GuidesAPI ReferenceDiscussions
GuidesBlogPlatform

Tracking DataStage

Overview

With Databand, you can track the execution of your DataStage jobs. This is achieved through the use of a syncer that will scan your DataStage project every few seconds and report on collected metadata from any jobs that have been run. With the metadata collected, you can enable powerful alerting to notify your data team on the health of your jobs and the quality of your inputs and outputs.

Available Alerting

Databand natively offers the following alerts for your DataStage job runs:

  • Run and task state alerts (e.g. running, successful, failed, etc.)
  • Run duration alerts
    • anomaly detection
    • percent ranges (e.g. duration within 20% of 100 seconds)
    • basic comparison operators (e.g. duration > 100 seconds)
  • Schema changes for inputs and outputs
    • new columns added
    • old columns removed
    • datatypes of existing columns changed
  • Record counts for inputs and outputs
    • anomaly detection
    • percent ranges (e.g. record count within 20% of 100,000 rows)
    • basic comparison operators (e.g. record count > 100,000 rows)

Creating a DataStage Syncer:

To begin monitoring your DataStage project in Databand, start by creating a DataStage syncer in the Databand UI:

  1. Click on Integrations in the lefthand menu.

  2. Click the Connect button under DataStage.

    datastage syncer

  3. Choose whether you are an on-prem user or a cloud user in the following popup:

    datastage user type

  4. Follow the additional steps in the section below that is relevant to your user type:

On-prem users

  1. In the syncer configuration, provide the following details, and then proceed to step 6:

    add datastage on-prem syncer

    • Syncer name - This will become the name of your DataStage syncer in the Databand UI.

    • Hostname - The URL you use to access your on-prem installation of DataStage.

    Select authentication method:

    • Basic authentication

      • Username/Password - The credentials you use to access your on-prem installation of DataStage.

    Advanced settings:

    • Number of threads - The number of concurrent threads to use on the DataStage API client. The default recommended value is 2.

Cloud users

  1. In the syncer configuration, provide the following details, and then proceed to step 6:

    add datastage cloud syncer

    • Syncer name - This will become the name of your DataStage syncer in the Databand UI.

    • API key - The API key will allow Databand to authenticate with your DataStage project. To generate a new API key for your user identity, follow these steps outlined in the IBM documentation.

    Advanced Settings:

    • Number of threads - The number of concurrent threads to use on the DataStage API client. The default recommended value is 2.

All users

  1. After providing the required parameters, click Next.

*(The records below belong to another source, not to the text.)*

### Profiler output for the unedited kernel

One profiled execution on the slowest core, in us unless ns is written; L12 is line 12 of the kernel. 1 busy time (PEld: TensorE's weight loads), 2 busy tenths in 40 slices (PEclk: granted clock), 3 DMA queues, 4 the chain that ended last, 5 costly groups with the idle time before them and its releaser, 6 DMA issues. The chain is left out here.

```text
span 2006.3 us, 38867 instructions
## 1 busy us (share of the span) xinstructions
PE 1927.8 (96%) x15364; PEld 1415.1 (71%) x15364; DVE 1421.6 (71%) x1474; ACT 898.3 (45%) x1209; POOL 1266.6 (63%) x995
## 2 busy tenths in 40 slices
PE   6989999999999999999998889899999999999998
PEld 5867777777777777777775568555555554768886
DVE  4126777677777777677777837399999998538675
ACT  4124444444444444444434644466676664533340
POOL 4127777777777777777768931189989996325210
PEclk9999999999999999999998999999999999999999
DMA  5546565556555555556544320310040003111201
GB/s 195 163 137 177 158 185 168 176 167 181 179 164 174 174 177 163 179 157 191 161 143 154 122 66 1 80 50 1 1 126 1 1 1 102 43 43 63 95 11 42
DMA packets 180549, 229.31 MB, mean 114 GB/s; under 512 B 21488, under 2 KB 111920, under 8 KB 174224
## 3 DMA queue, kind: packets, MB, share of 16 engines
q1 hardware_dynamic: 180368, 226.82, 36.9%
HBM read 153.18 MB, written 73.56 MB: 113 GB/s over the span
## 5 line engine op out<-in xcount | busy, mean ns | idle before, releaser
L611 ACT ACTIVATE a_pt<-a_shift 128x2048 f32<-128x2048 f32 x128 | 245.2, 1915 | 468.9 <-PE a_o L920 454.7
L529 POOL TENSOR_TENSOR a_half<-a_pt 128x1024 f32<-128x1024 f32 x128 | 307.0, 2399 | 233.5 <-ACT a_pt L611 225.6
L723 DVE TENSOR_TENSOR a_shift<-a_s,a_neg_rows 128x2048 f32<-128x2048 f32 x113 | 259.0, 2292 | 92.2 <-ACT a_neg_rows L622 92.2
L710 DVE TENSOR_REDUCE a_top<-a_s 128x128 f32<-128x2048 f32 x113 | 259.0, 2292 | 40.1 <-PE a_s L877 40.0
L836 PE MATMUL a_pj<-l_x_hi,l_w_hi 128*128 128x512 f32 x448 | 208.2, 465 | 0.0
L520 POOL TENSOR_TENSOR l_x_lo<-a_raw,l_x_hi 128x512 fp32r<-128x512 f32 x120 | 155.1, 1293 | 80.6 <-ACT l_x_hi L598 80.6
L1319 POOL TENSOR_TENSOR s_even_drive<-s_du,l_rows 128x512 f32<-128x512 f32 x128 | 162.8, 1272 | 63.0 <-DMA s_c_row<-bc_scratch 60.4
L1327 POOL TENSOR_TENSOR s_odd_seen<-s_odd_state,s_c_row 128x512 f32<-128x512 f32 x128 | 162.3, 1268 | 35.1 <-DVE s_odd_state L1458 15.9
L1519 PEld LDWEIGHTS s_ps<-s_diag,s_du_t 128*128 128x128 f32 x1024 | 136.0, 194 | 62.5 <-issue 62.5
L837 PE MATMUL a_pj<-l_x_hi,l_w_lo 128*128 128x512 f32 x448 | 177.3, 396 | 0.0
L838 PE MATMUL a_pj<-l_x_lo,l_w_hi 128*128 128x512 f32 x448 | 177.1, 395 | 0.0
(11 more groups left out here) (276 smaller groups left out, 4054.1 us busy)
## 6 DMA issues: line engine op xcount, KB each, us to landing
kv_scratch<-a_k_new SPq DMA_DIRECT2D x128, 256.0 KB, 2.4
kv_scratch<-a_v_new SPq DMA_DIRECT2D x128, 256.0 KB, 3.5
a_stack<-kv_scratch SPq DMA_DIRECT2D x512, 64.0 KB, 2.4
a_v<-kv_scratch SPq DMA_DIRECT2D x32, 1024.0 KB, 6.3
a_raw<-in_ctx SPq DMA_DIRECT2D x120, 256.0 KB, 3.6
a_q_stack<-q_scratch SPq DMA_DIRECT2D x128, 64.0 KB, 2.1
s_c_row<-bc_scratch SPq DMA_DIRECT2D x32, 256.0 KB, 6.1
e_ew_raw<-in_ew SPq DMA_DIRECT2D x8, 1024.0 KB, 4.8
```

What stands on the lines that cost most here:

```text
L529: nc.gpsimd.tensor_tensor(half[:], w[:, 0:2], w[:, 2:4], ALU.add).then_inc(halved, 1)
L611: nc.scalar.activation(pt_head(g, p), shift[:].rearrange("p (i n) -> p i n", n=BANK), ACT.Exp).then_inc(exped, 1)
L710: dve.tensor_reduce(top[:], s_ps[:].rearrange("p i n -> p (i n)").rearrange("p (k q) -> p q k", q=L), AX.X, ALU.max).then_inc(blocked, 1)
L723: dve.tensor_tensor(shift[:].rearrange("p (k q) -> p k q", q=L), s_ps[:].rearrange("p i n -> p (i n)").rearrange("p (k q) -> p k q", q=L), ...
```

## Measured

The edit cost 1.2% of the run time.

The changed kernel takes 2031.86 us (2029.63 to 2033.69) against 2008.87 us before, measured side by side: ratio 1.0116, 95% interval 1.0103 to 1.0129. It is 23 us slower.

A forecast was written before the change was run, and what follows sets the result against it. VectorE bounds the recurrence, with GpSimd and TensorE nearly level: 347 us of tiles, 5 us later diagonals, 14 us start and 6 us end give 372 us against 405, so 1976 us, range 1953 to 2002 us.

  2. You will be taken to a list of all DataStage projects that are accessible based on the authentication method previously provided. This will include any projects you've created yourself as well as any projects that have been shared with you. Select the projects that you would like for the syncer to monitor, and then click Save.

    datastage projects list

    NOTE: A DataStage project can only be monitored by a single syncer in Databand. If any of the projects to which you have access have already been added to another Databand syncer, those projects will be grayed out, and you will be unable to add them to your syncer.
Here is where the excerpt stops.